Глядя на записи живых концертов западных артистов, легко собирающих стадионы, он всегда чувствовал противные укольчики, оставлявшие саднящие ранки недовольства собой и своим делом. «Блин, ну почему они слушают этот стремный Radiohead? – думал он. – Нудятина, тягомотина, не поет, а воет всю дорогу! Концерт – одна тоскливая песня на три часа, а народу приходят полчища!» Однако назавтра он снова брал гитару, ложился на свой продавленный кожаный диванчик и, меланхолично перебирая струны, сочинял очередные, поначалу нескладные строчки. Постепенно в сочетании с гитарными аккордами текст и мелодия обретали характер, становились более ясными, уверенными и иногда даже нравились самому автору. Тем не менее ему хотелось большего. В своих мечтах он видел себя как минимум равным Полу Маккартни или Мику Джаггеру.

Его любимая гитара «Орфей» уже давно никуда не годилась. Музыкальная индустрия сделала огромный скачок вперед, и неказистая болгарская поделка не могла и близко стоять с настоящими профессиональными инструментами. Однако Ник долго, до середины девяностых, не мог расстаться с «Орфеем» как с чем-то особенно близким и родным, умом, конечно, понимая, что на этом инструменте далеко не уедешь.

Музыканты потешались над ним, как могли, даже невозмутимый и флегматичный Васин однажды в ответ на просьбу дать прикурить и поделиться зажигалкой предложил вместо своей рок-н-ролльной Zippo кремень и огниво. Он специально выцыганил эти старинные предметы у сторожа какого-то краеведческого музея и ждал удобного момента, чтобы хоть как-то попытаться отвадить Ника от его полудохлого раритета.
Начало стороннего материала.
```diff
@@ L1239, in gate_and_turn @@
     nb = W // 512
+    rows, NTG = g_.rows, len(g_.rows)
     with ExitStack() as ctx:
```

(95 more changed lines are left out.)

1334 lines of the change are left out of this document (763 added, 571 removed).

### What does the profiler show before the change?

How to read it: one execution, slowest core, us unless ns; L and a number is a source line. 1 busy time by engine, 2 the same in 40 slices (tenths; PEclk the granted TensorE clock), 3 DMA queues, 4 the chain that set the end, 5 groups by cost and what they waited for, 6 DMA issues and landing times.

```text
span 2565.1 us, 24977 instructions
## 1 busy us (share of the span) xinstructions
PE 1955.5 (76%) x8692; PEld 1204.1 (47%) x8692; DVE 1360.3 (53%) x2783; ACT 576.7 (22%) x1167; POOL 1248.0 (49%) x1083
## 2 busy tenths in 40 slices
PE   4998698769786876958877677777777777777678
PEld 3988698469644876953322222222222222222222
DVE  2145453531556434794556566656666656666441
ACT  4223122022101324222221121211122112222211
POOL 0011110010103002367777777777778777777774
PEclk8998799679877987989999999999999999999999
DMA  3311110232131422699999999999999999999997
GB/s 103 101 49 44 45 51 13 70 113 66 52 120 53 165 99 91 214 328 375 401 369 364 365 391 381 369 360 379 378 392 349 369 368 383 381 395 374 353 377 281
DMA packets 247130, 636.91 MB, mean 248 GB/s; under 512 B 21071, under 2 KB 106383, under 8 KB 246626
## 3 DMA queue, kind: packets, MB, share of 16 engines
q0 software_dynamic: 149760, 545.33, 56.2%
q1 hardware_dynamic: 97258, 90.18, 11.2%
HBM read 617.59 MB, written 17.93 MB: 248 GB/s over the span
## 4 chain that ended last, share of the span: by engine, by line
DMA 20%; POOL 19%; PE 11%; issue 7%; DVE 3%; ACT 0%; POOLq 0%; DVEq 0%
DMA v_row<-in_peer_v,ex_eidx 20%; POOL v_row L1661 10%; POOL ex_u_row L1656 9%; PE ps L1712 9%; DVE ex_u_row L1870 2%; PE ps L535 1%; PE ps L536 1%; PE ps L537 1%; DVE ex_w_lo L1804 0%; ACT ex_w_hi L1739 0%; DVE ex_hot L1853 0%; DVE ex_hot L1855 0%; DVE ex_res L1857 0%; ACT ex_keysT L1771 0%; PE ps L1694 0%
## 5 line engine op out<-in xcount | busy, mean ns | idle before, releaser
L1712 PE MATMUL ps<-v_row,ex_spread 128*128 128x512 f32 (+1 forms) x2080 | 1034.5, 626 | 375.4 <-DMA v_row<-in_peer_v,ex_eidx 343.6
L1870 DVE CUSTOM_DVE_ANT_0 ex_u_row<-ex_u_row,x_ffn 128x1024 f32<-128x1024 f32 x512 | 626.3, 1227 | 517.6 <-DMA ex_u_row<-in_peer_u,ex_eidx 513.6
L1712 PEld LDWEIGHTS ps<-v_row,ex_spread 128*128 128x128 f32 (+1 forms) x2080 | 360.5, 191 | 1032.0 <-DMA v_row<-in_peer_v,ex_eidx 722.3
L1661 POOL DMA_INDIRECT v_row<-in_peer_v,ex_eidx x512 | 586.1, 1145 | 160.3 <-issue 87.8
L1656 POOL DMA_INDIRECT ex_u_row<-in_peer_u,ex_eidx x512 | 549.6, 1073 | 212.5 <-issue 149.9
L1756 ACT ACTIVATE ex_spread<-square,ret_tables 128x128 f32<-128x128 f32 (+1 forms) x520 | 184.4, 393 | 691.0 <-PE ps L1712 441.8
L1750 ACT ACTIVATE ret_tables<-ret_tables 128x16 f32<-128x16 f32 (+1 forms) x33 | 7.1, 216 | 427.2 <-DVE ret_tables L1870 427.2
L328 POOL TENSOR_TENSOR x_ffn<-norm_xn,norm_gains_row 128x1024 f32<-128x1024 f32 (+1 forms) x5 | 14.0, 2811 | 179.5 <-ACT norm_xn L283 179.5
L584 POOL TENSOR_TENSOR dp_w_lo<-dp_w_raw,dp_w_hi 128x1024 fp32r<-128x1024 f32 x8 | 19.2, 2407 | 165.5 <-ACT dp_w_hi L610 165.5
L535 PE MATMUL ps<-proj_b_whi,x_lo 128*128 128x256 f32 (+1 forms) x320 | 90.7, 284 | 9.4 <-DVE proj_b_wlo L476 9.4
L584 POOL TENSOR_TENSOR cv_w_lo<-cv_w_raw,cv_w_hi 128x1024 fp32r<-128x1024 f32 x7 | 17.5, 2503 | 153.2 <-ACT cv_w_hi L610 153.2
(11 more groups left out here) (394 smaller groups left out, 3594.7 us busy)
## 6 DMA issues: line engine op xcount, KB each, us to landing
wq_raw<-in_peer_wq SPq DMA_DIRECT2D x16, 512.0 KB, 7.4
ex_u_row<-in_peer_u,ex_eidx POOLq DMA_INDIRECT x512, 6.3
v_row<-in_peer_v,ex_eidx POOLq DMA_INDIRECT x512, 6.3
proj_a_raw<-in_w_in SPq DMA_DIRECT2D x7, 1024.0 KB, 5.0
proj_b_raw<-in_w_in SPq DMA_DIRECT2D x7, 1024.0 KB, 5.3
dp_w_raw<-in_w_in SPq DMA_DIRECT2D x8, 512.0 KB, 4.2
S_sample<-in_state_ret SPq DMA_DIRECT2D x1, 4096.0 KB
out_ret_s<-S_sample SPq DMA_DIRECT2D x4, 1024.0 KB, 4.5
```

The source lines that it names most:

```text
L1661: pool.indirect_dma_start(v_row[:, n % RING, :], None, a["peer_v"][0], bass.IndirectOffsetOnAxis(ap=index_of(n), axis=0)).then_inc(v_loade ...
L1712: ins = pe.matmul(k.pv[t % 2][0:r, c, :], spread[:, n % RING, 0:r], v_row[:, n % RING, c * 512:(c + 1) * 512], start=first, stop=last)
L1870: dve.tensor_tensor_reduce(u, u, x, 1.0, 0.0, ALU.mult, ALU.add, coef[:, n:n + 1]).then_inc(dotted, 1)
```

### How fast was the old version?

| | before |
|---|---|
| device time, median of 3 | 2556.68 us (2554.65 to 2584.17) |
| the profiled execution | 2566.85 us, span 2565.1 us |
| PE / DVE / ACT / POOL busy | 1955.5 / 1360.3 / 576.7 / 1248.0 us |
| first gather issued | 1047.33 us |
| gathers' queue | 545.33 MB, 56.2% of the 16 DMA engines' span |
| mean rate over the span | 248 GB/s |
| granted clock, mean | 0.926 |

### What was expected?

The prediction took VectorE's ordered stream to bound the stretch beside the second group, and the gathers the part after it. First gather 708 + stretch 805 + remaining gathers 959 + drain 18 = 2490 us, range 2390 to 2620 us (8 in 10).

Это и стало последней каплей. В тот же день Ник отправил «Орфея» на заслуженный отдых в старенький кофр и закинул его в крохотную подсобку на репетиционной базе. Вскоре группа переселилась в другое место, а во время переезда старая гитара куда-то подевалась. Ник как-то вспомнил о ней, но никто из музыкантов не знал, куда делся инструмент. Так «Орфей» надолго пропал из его жизни.